Adam10 Protein is an important component in the neurobiology of neurodegenerative diseases. This page provides detailed information about its structure, function, and role in disease processes.
ADAM10 (A Disintegrin and Metalloproteinase Domain 10) is a key alpha-secretase that processes the amyloid precursor protein (APP) and is a major therapeutic target for Alzheimer's disease.
This page provides comprehensive information about the protein, its function in the nervous system, and its role in neurodegenerative diseases.
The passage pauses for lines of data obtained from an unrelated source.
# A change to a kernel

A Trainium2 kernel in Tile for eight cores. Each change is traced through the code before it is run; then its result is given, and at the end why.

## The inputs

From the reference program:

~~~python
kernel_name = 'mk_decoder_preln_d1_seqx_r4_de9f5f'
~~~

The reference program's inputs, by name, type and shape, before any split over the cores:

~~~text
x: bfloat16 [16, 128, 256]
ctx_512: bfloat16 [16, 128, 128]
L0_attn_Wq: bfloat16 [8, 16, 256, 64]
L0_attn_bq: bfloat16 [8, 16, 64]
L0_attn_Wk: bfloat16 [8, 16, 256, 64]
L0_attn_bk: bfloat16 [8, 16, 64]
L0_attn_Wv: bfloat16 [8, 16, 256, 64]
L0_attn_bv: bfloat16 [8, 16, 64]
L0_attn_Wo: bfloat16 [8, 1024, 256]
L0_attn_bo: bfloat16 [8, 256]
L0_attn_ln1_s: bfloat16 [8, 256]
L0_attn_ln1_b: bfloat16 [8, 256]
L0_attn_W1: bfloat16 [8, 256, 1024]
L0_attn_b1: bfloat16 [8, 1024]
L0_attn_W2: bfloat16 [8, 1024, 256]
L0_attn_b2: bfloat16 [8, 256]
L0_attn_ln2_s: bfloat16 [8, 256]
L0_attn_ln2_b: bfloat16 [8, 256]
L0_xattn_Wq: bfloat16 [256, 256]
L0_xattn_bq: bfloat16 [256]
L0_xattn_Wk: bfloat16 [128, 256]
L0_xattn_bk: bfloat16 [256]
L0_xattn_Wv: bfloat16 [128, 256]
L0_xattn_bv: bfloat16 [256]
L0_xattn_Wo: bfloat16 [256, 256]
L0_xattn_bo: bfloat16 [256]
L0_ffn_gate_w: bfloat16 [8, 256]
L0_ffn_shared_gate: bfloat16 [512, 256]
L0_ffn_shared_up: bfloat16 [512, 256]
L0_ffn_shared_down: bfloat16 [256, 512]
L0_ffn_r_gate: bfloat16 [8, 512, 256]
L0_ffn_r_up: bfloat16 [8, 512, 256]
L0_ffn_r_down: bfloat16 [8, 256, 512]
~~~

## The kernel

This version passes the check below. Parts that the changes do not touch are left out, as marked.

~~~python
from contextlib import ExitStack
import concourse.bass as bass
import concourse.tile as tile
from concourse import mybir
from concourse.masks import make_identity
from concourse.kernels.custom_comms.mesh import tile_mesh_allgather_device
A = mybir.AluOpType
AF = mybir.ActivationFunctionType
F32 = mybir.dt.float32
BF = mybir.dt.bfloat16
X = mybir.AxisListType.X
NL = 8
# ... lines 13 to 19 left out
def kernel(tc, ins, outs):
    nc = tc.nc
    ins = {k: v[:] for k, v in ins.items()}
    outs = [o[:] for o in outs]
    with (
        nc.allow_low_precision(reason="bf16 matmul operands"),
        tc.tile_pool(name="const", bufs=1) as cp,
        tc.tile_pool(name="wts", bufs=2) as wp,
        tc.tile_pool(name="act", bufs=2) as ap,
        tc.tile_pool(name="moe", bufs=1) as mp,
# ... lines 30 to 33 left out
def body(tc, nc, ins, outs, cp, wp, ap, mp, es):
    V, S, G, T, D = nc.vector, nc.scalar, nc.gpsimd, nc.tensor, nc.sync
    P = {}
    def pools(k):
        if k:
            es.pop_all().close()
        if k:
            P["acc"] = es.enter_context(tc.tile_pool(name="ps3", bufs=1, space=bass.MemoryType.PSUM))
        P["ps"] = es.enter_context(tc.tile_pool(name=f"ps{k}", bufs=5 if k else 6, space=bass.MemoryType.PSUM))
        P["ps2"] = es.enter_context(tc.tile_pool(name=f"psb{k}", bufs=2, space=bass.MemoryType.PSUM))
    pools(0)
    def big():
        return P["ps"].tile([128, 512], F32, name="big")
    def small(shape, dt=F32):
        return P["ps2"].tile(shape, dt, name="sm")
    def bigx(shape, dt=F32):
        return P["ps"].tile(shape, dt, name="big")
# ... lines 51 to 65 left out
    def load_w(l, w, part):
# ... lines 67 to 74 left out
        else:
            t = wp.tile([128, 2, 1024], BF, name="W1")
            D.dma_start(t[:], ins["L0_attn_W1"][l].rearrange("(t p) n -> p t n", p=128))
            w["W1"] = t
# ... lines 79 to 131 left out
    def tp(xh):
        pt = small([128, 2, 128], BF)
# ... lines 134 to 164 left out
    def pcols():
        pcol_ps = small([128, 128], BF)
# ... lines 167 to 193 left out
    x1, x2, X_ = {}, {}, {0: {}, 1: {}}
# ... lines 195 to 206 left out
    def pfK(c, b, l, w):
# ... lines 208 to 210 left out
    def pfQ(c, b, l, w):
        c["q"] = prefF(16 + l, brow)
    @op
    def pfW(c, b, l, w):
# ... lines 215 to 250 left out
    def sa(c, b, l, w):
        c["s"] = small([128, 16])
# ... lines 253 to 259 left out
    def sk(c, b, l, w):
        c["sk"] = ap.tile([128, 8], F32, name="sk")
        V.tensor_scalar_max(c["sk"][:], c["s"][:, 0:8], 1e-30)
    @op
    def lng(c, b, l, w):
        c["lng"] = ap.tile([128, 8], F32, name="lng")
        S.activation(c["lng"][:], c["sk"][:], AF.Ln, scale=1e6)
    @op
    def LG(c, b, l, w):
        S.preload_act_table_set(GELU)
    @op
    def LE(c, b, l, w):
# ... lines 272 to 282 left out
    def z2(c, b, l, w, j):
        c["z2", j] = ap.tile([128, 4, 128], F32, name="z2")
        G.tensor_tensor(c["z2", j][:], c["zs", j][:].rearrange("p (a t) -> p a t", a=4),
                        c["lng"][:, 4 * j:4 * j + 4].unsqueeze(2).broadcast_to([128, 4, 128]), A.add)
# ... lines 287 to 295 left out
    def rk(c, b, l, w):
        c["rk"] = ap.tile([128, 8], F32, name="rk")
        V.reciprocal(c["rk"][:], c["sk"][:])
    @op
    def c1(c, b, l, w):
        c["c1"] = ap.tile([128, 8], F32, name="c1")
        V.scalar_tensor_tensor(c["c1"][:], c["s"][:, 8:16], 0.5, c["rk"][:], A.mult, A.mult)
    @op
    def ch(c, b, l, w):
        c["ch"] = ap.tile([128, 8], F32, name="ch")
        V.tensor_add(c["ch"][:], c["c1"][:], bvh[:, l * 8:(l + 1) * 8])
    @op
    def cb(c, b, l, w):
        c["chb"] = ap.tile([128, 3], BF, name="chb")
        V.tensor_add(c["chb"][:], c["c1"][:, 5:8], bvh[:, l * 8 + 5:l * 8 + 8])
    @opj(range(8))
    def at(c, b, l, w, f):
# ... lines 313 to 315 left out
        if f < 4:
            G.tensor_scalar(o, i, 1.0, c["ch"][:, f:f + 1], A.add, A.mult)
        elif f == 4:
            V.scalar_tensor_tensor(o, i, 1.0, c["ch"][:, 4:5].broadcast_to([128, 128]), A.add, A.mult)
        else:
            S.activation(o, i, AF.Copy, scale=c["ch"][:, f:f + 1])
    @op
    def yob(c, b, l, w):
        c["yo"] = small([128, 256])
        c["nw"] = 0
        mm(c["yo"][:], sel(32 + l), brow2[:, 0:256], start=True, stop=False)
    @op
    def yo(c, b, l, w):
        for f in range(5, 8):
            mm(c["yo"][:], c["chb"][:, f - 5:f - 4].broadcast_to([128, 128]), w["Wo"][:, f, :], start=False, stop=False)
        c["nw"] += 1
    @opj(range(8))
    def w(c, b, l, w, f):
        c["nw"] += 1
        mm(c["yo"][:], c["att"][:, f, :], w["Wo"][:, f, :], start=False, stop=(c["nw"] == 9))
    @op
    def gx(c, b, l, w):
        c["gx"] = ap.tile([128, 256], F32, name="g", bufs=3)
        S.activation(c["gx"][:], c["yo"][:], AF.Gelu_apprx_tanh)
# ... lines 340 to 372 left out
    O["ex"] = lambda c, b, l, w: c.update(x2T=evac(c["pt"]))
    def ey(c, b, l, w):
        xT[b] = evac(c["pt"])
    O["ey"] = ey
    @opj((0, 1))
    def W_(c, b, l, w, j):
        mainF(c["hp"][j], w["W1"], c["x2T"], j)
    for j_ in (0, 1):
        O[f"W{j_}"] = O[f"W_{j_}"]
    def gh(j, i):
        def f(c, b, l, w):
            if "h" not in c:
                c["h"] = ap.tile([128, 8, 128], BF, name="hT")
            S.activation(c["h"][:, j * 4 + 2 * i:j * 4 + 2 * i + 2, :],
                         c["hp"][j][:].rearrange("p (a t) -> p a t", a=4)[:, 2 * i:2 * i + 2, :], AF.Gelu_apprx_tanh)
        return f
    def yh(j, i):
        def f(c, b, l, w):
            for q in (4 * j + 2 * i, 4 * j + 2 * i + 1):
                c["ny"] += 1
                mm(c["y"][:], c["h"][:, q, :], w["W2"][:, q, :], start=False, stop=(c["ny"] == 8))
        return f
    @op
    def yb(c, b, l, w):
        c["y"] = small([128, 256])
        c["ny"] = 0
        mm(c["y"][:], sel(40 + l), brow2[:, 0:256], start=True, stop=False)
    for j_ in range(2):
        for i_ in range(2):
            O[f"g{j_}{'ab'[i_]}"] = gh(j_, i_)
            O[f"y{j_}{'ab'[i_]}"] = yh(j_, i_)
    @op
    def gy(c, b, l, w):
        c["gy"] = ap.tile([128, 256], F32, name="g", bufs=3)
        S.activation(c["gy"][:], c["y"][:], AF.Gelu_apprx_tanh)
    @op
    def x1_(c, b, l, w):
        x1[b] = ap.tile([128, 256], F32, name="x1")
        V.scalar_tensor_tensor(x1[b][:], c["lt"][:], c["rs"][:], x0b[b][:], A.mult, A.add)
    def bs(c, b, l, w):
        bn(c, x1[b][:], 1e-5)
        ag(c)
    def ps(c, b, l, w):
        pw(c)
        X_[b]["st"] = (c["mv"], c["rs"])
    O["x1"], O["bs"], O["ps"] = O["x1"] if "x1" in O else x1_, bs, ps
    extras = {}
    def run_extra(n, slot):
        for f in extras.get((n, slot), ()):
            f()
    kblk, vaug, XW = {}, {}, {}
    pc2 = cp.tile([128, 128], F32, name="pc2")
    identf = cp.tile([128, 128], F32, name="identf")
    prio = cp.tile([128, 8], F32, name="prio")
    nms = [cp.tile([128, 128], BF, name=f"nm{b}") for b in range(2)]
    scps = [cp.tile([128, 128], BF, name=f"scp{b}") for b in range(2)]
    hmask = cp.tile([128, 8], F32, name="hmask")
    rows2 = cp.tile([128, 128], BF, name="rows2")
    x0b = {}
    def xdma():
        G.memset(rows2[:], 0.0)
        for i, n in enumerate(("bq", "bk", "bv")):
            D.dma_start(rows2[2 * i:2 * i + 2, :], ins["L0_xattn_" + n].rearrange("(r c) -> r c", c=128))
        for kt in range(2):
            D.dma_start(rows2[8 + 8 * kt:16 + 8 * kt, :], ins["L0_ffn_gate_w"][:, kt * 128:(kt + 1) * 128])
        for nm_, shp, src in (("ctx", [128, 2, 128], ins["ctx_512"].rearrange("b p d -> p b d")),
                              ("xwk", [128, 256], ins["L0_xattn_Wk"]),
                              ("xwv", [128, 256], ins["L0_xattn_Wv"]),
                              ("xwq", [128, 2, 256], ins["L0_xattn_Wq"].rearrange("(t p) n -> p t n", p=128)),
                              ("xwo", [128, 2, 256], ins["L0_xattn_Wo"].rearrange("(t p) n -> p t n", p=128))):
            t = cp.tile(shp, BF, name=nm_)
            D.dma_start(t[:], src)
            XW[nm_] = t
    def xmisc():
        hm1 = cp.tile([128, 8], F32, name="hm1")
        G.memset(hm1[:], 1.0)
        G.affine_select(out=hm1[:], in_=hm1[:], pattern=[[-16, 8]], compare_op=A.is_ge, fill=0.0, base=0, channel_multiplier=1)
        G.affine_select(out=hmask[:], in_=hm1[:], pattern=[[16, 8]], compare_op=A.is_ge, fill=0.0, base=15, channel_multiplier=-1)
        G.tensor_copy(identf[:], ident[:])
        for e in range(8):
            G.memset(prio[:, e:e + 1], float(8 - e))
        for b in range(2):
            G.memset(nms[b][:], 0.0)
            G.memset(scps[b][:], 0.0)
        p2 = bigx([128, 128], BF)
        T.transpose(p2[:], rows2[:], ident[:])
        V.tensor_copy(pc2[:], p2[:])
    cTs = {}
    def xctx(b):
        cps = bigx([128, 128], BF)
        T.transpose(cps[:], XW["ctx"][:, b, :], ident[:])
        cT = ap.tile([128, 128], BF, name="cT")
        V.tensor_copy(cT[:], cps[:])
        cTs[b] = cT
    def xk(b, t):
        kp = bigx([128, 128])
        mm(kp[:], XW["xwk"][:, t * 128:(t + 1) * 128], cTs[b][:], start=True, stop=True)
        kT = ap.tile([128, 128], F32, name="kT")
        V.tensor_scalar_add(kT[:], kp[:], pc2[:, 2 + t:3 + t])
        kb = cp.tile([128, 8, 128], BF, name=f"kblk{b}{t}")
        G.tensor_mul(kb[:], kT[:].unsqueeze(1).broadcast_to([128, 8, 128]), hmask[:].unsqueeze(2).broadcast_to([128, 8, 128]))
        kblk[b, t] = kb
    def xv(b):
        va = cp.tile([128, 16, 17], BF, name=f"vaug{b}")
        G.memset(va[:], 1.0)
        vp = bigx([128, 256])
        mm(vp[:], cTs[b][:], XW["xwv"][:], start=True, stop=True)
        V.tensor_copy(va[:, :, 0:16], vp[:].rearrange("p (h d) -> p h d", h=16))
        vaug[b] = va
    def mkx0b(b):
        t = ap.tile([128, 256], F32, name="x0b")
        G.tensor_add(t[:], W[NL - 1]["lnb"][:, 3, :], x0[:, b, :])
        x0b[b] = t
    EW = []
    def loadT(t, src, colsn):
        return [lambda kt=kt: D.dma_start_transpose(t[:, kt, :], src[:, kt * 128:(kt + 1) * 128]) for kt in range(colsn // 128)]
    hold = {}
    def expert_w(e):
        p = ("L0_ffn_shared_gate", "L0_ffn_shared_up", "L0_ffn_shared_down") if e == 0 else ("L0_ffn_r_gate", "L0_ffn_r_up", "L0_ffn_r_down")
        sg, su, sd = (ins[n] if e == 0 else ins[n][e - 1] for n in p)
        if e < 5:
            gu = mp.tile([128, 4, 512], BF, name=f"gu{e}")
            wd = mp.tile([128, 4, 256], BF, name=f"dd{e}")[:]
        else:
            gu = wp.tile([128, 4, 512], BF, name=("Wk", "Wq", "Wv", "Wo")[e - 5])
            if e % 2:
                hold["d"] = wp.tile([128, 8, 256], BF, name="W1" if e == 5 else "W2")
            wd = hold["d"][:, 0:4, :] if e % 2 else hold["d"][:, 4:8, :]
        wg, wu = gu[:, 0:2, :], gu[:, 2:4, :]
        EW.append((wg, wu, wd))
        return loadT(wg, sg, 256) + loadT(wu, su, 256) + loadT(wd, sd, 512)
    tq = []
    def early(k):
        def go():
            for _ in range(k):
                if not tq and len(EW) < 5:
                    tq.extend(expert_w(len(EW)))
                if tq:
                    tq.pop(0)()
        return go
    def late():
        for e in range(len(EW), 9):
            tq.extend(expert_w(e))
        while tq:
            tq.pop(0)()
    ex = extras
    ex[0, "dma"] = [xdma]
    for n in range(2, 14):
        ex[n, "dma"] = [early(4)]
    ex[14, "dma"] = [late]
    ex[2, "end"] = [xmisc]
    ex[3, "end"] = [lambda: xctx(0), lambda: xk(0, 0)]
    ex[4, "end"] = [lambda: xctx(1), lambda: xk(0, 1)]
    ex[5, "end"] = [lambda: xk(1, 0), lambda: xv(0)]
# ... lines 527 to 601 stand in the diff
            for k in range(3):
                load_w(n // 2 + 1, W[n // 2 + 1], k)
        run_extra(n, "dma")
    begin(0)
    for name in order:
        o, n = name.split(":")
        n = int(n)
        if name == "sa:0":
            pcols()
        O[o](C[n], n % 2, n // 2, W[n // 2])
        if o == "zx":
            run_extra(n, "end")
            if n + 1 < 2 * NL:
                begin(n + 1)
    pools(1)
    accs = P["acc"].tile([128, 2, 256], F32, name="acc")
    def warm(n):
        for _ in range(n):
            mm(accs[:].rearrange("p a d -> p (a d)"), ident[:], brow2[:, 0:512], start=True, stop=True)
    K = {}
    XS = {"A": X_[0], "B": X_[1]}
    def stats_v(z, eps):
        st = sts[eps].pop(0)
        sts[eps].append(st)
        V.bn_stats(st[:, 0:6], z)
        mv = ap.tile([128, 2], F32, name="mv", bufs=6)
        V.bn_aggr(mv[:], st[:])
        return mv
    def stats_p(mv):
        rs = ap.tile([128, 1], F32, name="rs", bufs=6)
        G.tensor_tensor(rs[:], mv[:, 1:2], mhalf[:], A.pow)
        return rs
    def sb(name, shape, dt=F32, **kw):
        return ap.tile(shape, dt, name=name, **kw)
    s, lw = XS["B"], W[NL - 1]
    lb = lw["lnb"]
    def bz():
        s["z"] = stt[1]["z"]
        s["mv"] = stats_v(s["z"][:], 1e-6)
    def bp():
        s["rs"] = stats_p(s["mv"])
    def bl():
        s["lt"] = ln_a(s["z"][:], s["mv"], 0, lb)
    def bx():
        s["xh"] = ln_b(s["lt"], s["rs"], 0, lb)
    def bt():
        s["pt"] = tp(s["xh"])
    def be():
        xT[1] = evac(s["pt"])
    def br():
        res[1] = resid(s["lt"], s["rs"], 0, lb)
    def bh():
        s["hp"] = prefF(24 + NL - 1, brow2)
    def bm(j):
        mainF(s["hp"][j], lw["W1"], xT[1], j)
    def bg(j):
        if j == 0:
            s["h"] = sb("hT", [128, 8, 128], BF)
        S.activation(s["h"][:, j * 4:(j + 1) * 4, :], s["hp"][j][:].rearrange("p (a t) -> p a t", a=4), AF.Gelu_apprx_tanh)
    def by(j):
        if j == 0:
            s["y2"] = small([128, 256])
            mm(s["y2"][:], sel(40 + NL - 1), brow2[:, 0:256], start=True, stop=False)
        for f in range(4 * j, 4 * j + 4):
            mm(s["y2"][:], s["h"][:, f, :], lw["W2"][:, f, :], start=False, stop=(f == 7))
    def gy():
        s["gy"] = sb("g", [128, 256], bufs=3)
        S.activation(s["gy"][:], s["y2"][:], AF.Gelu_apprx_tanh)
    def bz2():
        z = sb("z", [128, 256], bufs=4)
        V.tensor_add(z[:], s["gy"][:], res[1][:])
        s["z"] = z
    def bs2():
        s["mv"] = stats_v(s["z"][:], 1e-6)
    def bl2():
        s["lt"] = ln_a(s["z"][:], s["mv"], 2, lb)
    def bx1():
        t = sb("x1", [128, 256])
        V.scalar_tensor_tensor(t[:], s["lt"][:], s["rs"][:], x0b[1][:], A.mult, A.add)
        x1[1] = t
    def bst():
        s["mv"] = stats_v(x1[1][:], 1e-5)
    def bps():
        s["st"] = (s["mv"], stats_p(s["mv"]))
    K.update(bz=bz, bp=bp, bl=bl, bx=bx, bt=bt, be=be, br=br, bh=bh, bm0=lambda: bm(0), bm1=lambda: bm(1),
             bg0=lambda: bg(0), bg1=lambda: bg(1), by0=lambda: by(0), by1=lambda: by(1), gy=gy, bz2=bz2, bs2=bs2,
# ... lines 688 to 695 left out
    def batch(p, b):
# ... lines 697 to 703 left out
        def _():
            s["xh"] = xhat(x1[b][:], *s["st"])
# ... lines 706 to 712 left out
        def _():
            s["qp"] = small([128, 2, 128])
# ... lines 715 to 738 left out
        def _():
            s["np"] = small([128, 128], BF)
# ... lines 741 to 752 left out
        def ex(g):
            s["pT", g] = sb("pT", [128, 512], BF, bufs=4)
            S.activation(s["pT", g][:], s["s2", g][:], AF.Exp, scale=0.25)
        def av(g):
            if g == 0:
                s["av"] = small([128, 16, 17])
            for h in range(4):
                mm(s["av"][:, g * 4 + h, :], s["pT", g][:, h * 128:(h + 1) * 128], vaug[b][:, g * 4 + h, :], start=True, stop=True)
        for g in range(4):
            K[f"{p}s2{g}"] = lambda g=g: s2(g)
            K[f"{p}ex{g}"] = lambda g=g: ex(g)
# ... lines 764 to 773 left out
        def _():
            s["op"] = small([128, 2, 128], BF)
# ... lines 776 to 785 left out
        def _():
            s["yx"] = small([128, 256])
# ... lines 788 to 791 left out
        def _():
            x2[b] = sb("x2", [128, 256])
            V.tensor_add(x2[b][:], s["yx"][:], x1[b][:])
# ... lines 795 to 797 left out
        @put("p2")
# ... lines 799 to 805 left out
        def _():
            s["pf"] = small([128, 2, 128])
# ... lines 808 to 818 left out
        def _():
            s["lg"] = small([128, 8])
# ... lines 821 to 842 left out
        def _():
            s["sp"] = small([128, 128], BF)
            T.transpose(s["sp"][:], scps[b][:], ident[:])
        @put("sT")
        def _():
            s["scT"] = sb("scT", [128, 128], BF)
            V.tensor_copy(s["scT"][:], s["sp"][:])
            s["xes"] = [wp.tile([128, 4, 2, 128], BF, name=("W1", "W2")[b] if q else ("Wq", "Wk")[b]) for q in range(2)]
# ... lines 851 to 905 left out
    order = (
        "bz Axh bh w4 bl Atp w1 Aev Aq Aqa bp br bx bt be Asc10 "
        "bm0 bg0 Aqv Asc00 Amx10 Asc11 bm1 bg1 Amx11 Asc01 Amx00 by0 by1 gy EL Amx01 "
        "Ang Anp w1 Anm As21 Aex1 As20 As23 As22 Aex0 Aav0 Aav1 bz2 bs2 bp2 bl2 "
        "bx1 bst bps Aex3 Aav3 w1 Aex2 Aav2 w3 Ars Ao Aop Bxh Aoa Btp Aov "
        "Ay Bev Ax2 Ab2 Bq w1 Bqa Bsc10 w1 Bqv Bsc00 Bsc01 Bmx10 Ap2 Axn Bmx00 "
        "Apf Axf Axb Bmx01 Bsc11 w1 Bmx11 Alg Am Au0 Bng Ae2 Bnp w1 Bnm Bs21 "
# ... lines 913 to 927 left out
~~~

ADAM10 is a 748 amino acid membrane-anchored metalloprotease:
- Prodomain (residues 1-214): Removed during activation
- Metalloproteinase domain (215-460): Contains zinc-binding HEXGHNLG motif
- Disintegrin domain (461-562): Mediates substrate binding
- Cysteine-rich region (563-625): Regulatory functions
- EGF-like domain (626-673)
- Transmembrane domain (674-696)
- Cytoplasmic tail (697-748): Contains trafficking signals
- Molecular weight: ~84 kDa (mature form)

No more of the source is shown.